Zach Galifianakis And Christoph Waltz Join A Film About The Dutch Tulip Craze Of The 1630

If you’ve read any books about popular economics, chances are you’ve heard of the Dutch Tulip Mania of the early 1600s. One of the first examples of a bubble economy, at its height, tulip bulbs were selling for 10 times the annual income of a skilled craftsman. Well now someone’s making a movie about those crazy Dutch flower lovers, an adaptation of Deborah Moggach’s novel Tulip Fever, which is set to star Zach Galifianakis and Christoph Waltz.

The film was part of The Weinstein Company’s upcoming slate being sold at Cannes, as reported by ScreenDaily:

Rounding out the slate is Tulip Fever. Justin Chadwick directs from a screenplay by Tom Stoppard. Alicia Vikander, Dane DeHaan, Jack O’Connell, Holliday Grainger, Christoph Waltz and Zach Galifianaki star. Alison Owen produces.

Here’s the book synopsis:

In 1630s Amsterdam, tulipomania has seized the populace. Everywhere men are seduced by the fantastic exotic flower. But for wealthy merchant Cornelis Sandvoort, it is his young and beautiful wife, Sophia, who stirs his soul. She is the prize he desires, the woman he hopes will bring him the joy that not even his considerable fortune can buy.

Cornelis yearns for an heir, but so far he and Sophia have failed to produce one. In a bid for immortality, he commissions a portrait of them both by the talented young painter Jan van Loos. But as Van Loos begins to capture Sophia’s likeness on canvas, a slow passion begins to burn between the beautiful young wife and the talented artist.

As the portrait unfolds, so a slow dance is begun among the household’s inhabitants.
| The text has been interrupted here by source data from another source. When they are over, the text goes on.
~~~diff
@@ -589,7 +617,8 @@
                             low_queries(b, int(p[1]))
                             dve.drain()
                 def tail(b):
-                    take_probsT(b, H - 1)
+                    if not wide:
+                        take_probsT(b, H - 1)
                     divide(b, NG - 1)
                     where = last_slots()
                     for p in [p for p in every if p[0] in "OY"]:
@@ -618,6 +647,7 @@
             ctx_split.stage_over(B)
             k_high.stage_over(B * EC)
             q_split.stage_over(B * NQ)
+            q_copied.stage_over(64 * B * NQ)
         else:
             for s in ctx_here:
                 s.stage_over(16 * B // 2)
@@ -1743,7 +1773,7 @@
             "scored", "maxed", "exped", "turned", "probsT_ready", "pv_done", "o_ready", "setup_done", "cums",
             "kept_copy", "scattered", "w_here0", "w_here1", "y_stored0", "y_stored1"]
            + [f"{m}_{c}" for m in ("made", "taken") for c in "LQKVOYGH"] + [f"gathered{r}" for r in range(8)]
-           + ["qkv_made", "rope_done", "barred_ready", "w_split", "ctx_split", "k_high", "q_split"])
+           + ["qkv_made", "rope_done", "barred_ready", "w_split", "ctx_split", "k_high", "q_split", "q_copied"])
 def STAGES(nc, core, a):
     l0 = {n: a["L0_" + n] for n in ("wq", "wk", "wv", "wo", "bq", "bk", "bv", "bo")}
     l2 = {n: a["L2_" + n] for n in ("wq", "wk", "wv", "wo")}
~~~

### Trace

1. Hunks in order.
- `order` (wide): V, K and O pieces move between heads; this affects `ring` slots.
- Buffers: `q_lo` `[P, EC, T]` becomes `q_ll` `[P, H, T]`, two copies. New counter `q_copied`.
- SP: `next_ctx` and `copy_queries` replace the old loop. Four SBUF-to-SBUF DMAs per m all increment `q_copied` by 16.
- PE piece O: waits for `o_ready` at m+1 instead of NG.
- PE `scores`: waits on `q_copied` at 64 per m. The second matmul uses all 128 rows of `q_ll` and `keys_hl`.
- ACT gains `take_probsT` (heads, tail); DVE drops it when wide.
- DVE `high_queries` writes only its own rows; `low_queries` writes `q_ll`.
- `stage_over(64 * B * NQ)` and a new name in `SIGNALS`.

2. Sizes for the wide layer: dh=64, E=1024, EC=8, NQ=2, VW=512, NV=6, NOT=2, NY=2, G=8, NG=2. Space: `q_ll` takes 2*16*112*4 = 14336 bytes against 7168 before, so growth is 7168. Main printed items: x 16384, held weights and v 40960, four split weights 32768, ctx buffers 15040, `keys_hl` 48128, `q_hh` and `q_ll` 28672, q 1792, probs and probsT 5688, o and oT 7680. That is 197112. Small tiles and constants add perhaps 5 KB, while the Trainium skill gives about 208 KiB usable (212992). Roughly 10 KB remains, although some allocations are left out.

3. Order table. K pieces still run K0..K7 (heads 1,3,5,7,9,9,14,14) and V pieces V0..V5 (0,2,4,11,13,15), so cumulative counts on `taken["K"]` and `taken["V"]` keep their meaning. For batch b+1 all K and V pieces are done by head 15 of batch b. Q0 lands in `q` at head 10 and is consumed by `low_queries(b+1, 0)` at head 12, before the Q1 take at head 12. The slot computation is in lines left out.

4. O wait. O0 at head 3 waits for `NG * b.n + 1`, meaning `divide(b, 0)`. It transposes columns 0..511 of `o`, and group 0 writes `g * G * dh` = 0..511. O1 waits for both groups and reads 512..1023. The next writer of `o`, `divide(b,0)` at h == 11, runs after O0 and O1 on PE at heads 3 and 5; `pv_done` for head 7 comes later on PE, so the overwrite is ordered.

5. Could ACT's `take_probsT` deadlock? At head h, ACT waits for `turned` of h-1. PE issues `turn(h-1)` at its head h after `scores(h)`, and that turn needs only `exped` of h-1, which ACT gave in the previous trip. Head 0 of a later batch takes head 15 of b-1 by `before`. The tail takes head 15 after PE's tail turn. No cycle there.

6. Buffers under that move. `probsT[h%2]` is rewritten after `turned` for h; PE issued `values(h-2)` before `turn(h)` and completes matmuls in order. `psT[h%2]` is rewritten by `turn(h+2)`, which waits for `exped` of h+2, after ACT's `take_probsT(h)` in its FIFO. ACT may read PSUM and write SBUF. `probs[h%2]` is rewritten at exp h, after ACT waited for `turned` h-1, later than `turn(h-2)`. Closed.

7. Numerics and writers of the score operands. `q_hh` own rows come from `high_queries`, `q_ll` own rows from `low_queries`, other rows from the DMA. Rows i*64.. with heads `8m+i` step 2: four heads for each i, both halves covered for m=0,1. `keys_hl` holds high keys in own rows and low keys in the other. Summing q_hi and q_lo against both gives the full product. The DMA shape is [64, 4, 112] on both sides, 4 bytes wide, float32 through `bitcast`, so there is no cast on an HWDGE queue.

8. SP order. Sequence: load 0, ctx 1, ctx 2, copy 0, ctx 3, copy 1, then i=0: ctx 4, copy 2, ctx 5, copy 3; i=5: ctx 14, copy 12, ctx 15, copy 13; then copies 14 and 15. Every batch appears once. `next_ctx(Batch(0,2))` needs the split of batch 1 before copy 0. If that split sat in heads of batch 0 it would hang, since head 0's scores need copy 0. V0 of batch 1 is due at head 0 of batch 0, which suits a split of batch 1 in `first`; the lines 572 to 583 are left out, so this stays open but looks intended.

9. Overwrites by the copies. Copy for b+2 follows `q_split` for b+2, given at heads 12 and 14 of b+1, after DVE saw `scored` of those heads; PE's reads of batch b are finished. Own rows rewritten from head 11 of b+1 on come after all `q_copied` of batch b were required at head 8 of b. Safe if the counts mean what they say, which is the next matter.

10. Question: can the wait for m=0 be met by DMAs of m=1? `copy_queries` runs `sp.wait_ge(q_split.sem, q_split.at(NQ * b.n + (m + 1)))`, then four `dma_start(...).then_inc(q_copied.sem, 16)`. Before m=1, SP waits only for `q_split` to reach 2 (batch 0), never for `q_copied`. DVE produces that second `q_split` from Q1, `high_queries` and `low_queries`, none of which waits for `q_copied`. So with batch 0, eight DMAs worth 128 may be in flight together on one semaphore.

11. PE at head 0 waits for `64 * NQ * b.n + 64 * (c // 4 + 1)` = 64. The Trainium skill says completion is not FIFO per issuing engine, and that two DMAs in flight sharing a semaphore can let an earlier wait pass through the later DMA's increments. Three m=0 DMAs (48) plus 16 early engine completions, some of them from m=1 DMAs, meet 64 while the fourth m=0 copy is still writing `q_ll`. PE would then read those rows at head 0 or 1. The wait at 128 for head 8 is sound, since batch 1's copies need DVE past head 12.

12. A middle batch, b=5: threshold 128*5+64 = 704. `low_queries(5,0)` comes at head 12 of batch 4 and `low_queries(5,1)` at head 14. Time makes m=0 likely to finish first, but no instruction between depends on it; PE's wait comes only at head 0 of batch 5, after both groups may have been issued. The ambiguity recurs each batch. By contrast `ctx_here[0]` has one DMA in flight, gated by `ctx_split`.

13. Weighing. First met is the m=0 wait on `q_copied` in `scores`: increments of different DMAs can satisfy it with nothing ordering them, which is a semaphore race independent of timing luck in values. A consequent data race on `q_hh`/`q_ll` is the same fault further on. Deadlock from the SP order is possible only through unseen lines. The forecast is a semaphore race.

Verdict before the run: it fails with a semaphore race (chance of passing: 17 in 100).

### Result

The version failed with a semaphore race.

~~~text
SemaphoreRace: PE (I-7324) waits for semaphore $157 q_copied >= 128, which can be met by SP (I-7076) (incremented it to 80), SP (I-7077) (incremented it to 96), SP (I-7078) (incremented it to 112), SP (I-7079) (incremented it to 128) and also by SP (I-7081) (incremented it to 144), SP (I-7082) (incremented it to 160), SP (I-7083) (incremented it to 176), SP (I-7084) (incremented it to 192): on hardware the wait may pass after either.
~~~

Ambitions, desires, and dreams breed a grand deception — and as the lies multiply, events move toward a thrilling and tragic climax.

I just hope that at the climactic moment, the painter Van Loos turns to Sophia solemnly and says, “You like tulips?” And when she responds in the affirmative, he replies, “Then put your two lips right here, madame,” and points to the convergence of his breeches. I’d love to see that, plus the earliest examples of “tickets to the ball game” and “have you seen my new watch.”